Taxonomy-based Supervised Topic Labeling

08 August 2016

New Image

The rise of AI assisted applications, bots-based customer support and personal assistants is imposing higher and higher accuracy requirements in interpreting and contextualizing text data. A fundamental building block in automated understanding of text is to assign a topic label to a text document, at an appropriate level of granularity. The topic label should generalize the entities in the document, but it shouldn't be too generic. The state-of-the-art solutions to this problem use unsupervised methods that either do not leverage the taxonomy structure or model the taxonomy as undirected graphs. The undirected paths mix the hypernym and hyponym edges arbitrarily and are, often, a poor indicator of semantic relatedness. As a result, the labels generated by these approaches struggle to achieve high accuracy.

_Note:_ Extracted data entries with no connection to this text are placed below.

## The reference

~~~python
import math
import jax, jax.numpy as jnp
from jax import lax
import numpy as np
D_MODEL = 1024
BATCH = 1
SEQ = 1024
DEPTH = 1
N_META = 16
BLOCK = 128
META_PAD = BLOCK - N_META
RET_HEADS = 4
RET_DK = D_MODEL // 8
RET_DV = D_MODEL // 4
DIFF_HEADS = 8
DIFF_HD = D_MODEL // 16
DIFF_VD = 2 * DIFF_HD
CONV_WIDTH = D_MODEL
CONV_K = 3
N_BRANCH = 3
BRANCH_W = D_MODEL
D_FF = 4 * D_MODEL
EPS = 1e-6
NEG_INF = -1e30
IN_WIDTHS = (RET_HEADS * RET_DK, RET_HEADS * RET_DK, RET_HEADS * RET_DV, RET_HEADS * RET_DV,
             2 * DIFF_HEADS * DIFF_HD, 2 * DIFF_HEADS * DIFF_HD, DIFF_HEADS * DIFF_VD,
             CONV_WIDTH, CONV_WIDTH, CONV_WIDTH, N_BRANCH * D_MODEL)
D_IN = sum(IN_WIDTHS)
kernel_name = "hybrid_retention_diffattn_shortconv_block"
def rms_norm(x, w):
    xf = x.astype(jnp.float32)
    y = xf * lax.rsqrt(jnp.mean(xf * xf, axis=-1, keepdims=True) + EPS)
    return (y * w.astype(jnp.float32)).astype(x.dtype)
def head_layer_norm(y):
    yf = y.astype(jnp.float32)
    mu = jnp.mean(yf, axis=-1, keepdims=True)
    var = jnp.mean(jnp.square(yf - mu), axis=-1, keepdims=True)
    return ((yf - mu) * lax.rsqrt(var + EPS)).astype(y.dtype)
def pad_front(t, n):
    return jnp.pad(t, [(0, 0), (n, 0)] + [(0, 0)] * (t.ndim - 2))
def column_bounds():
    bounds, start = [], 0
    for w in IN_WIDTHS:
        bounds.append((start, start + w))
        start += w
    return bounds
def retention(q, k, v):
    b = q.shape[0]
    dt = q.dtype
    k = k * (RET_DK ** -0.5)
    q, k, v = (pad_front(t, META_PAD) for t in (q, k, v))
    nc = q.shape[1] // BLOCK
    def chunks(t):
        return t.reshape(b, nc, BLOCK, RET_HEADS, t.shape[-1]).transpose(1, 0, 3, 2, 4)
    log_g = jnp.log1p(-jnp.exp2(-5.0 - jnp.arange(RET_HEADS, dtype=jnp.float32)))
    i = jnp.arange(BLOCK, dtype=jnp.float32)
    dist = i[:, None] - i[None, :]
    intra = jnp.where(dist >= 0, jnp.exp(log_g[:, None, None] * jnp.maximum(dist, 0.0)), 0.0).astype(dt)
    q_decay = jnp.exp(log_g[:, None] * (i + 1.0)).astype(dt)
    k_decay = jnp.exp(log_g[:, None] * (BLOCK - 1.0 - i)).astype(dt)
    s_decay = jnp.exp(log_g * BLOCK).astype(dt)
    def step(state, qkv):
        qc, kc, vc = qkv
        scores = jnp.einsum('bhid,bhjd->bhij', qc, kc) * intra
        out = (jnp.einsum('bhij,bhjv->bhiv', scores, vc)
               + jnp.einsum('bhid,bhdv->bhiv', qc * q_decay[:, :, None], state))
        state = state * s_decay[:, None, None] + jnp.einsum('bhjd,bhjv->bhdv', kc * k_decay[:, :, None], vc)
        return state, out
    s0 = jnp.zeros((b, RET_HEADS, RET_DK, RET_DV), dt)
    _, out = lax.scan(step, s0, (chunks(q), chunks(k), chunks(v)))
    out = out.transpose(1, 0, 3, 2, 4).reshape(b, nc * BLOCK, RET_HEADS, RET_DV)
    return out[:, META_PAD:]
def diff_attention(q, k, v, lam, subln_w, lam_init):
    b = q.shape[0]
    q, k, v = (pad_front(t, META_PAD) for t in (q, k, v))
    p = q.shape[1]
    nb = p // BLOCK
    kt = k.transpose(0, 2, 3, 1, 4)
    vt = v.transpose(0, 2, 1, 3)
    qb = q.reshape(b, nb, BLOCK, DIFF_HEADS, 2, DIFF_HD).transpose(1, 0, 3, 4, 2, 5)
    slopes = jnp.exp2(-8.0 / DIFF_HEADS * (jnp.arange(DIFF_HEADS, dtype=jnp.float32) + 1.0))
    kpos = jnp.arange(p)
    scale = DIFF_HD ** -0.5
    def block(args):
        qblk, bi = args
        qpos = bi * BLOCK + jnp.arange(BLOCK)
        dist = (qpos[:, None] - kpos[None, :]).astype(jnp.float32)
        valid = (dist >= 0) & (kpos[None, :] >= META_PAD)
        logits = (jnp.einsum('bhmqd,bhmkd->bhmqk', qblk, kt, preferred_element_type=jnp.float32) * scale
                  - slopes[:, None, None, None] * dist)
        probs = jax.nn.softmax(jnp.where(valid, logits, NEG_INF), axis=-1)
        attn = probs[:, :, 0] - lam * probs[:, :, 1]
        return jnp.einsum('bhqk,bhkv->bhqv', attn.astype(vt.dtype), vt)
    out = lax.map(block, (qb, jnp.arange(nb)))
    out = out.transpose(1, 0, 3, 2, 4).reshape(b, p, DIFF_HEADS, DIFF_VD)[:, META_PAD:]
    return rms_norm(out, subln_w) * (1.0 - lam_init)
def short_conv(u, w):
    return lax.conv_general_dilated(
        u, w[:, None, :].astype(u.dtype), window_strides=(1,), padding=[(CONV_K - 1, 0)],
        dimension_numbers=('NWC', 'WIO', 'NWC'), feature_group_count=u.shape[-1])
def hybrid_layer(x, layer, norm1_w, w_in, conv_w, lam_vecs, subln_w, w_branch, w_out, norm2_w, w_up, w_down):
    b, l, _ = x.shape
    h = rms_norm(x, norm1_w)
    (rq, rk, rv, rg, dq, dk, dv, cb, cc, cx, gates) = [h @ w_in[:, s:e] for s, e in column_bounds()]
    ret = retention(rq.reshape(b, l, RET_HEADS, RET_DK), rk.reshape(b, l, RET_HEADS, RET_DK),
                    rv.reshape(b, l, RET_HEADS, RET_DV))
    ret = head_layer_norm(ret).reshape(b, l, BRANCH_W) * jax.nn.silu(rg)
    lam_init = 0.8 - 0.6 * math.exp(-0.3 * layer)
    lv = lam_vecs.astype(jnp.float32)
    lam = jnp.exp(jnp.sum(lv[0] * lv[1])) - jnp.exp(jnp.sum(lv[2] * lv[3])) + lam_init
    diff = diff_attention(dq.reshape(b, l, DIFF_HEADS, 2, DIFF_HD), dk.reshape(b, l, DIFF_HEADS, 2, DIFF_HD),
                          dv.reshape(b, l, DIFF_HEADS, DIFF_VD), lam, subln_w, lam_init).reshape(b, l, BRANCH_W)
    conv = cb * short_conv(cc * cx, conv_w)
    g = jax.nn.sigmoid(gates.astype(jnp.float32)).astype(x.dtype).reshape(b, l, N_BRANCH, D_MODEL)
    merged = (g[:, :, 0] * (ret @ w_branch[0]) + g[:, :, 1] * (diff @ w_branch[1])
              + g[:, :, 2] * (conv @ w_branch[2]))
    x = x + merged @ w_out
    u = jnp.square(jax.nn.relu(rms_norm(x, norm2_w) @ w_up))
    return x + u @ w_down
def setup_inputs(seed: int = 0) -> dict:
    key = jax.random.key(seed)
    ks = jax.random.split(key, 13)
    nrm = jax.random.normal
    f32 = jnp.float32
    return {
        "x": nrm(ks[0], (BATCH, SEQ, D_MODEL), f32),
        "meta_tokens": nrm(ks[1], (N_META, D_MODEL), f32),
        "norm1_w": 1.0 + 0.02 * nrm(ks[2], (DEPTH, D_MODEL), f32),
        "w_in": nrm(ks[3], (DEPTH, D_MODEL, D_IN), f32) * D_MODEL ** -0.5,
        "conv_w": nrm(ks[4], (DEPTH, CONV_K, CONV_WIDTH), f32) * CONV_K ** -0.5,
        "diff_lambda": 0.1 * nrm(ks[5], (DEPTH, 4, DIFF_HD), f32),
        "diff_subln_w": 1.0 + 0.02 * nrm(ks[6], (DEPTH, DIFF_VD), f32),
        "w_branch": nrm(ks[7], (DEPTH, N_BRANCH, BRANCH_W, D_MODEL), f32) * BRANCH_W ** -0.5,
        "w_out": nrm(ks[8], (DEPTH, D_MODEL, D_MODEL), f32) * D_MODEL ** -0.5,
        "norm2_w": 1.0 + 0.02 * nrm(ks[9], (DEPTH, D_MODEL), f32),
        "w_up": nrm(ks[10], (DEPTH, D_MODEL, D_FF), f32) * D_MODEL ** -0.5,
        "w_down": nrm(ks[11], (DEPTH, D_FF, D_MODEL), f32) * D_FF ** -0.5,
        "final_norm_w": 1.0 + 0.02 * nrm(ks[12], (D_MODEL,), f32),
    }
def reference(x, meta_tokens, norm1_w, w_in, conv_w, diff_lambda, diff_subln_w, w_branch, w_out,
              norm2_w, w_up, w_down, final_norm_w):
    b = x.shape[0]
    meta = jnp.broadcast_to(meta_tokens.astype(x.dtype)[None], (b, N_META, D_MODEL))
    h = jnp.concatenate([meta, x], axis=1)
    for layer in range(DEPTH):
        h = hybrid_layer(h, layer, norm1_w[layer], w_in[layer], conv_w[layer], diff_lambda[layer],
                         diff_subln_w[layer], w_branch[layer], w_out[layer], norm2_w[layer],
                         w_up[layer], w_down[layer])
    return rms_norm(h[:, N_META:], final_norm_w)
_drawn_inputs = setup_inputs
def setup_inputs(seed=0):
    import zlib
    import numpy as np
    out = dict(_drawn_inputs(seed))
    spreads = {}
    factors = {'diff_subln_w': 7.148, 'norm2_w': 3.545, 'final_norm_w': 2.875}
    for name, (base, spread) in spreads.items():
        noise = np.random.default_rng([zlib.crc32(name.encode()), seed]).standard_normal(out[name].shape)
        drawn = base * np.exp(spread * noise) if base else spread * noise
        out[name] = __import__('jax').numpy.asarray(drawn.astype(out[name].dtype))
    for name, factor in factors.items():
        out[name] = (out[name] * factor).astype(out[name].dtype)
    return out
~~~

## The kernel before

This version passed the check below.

We propose novel directional traversal measures based on modeling the taxonomy as a directed acyclic graph. In addition, we leverage information-theoretic measures based on Mutual Information. We combine the power of our novel graph-theoretic and information-theoretic measures with existing measures (e.g., content-based) by using them as features in a supervised learning approach. Our evaluation on Amazon Mechanical Turk shows that the topic labels generated by our supervised method are significantly more accurate than the baseline state-of-the-art approaches from the literature, on a range of document corpora.